Look through the records below for the line with "v_ready av_done hr_ready". Return that line and each one after it up to and including the line with "sum_done h2_out raw_high", exactly.
START DATA FOR PROCESSING
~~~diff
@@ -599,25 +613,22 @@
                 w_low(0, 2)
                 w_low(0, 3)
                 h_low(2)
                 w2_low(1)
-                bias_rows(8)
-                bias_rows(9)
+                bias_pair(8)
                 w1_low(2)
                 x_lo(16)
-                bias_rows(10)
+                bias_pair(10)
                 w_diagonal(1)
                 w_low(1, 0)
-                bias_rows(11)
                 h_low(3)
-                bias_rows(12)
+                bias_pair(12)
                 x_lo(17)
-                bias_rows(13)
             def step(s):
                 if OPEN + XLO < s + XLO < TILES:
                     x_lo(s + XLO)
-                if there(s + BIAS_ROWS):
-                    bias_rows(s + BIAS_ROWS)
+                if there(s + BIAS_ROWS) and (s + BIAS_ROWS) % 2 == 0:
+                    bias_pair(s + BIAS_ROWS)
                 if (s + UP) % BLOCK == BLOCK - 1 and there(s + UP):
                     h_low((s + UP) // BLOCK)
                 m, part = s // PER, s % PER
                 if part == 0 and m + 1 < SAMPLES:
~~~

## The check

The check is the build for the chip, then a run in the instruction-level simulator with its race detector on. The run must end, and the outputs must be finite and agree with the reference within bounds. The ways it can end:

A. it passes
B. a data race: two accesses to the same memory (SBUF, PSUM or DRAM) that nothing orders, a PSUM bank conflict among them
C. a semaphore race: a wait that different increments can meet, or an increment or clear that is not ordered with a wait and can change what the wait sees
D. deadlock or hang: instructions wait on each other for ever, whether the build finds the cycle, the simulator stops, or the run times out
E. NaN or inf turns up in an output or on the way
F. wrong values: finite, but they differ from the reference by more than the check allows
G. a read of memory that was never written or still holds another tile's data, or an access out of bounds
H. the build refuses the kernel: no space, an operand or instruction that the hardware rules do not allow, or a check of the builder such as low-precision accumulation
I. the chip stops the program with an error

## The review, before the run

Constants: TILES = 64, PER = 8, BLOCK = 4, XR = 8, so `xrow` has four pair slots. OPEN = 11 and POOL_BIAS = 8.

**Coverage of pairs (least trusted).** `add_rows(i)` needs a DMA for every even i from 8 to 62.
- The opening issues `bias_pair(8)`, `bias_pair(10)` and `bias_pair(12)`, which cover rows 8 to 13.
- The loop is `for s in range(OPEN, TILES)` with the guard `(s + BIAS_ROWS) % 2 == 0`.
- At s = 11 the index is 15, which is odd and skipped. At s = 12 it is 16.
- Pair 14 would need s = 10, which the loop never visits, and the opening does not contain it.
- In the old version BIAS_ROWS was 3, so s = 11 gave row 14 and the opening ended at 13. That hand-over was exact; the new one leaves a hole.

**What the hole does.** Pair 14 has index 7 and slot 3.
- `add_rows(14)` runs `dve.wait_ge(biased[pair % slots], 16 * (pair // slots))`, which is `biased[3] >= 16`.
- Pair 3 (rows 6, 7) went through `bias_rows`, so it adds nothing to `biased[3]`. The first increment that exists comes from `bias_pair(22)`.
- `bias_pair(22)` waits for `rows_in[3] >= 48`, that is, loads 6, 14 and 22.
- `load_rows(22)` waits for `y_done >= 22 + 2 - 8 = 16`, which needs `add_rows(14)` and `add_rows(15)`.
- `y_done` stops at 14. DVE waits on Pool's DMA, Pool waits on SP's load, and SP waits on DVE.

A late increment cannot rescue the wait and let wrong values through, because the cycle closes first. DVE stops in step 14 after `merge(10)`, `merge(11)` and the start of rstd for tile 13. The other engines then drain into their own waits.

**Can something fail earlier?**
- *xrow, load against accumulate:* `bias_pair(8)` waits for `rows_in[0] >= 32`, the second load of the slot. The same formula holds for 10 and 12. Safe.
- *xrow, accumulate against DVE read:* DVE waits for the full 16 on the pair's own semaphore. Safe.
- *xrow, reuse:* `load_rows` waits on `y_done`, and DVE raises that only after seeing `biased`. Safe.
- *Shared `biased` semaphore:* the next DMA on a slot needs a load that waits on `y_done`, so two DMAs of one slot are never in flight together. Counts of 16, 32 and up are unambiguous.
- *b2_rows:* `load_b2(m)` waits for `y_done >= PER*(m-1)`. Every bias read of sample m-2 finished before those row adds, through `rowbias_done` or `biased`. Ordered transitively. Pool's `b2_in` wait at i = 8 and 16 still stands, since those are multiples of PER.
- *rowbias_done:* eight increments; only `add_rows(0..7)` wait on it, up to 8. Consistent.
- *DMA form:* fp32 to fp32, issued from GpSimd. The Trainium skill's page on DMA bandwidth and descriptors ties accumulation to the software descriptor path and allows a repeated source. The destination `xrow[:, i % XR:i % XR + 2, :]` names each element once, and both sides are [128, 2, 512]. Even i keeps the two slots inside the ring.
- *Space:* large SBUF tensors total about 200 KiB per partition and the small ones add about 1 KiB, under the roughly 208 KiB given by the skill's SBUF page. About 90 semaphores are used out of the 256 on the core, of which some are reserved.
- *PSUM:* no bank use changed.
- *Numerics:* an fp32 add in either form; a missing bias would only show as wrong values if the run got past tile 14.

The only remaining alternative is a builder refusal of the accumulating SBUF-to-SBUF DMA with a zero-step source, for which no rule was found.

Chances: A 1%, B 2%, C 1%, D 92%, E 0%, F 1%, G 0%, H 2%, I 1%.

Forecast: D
END DATA FOR PROCESSING
START DATA FOR PROCESSING
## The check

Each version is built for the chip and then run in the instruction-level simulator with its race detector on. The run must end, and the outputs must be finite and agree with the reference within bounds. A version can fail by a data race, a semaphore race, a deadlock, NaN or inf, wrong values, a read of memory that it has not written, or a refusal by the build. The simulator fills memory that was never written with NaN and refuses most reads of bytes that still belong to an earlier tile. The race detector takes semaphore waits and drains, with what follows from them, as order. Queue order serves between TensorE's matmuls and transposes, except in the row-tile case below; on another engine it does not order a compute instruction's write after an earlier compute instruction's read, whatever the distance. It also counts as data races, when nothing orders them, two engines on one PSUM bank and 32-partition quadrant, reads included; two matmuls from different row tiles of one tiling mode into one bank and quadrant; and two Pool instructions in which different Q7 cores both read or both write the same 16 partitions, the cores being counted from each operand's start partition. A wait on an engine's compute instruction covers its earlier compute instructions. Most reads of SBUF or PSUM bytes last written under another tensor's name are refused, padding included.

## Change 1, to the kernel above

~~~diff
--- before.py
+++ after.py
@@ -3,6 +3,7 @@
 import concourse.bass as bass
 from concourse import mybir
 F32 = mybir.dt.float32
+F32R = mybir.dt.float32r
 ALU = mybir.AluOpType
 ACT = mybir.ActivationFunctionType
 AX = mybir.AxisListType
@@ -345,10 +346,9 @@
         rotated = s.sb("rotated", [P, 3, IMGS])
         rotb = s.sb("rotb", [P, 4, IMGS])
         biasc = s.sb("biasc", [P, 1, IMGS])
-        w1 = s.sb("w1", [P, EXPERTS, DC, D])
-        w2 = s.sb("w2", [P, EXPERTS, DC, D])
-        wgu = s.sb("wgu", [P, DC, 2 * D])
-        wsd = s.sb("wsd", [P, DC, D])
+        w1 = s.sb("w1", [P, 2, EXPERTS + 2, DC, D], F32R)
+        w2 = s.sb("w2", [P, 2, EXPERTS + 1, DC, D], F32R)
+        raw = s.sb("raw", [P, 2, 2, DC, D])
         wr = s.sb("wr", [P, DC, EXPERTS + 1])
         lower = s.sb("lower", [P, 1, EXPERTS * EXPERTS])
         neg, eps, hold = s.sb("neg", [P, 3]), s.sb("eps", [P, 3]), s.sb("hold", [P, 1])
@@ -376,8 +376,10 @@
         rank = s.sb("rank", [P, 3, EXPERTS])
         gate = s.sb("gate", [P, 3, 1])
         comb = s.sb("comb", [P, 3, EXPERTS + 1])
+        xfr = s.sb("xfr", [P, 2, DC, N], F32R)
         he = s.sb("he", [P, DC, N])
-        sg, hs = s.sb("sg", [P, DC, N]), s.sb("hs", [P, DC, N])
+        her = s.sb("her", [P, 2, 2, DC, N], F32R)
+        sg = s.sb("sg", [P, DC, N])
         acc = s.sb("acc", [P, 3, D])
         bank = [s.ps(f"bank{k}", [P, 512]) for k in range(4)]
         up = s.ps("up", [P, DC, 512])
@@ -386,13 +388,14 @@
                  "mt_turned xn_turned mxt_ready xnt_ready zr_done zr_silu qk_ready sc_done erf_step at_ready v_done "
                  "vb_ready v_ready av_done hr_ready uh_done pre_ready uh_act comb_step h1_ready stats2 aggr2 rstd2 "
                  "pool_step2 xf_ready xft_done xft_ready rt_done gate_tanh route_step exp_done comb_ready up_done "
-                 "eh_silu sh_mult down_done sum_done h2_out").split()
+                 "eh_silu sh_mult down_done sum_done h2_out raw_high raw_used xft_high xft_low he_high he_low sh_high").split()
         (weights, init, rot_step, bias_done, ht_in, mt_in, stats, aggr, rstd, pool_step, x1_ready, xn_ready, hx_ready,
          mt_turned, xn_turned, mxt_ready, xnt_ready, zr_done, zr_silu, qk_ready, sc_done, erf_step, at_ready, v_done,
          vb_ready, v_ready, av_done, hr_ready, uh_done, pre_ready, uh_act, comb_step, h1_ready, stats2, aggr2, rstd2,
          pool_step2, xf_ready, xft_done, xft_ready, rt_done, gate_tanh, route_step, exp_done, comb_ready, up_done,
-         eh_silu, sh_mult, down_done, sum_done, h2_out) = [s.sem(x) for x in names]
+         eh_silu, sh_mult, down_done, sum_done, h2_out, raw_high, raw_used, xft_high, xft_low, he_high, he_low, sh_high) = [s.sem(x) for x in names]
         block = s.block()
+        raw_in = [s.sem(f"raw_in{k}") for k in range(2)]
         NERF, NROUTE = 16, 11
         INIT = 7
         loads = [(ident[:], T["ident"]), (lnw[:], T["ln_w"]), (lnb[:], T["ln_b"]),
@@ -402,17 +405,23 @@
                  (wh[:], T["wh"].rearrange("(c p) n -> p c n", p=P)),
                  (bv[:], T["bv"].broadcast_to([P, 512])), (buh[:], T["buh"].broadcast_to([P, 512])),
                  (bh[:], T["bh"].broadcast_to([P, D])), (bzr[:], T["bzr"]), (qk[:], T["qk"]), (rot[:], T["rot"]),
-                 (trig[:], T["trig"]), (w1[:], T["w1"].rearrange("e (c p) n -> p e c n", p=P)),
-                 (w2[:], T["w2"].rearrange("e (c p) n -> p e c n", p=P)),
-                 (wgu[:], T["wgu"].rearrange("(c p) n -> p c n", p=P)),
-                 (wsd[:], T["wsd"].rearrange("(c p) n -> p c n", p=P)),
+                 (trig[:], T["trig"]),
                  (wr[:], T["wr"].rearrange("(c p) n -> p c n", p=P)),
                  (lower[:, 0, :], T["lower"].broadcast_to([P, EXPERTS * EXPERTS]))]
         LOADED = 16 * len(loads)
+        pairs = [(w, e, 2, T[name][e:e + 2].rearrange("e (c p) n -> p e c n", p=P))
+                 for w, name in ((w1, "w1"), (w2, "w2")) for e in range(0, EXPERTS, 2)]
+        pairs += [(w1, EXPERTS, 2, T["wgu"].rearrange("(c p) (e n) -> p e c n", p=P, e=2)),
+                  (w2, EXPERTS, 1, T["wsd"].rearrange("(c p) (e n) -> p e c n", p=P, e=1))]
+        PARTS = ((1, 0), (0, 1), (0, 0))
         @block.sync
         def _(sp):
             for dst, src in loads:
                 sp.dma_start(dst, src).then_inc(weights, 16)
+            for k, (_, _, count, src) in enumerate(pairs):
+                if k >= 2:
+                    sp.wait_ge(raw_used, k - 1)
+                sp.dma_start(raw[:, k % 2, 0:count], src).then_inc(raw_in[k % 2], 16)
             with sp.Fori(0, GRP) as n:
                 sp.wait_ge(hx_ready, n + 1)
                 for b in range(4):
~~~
END DATA FOR PROCESSING
* **ANSWER SPACE**:
                  "vb_ready v_ready av_done hr_ready uh_done pre_ready uh_act comb_step h1_ready stats2 aggr2 rstd2 "
                  "pool_step2 xf_ready xft_done xft_ready rt_done gate_tanh route_step exp_done comb_ready up_done "
-                 "eh_silu sh_mult down_done sum_done h2_out").split()
+                 "eh_silu sh_mult down_done sum_done h2_out raw_high raw_used xft_high xft_low he_high he_low sh_high").split()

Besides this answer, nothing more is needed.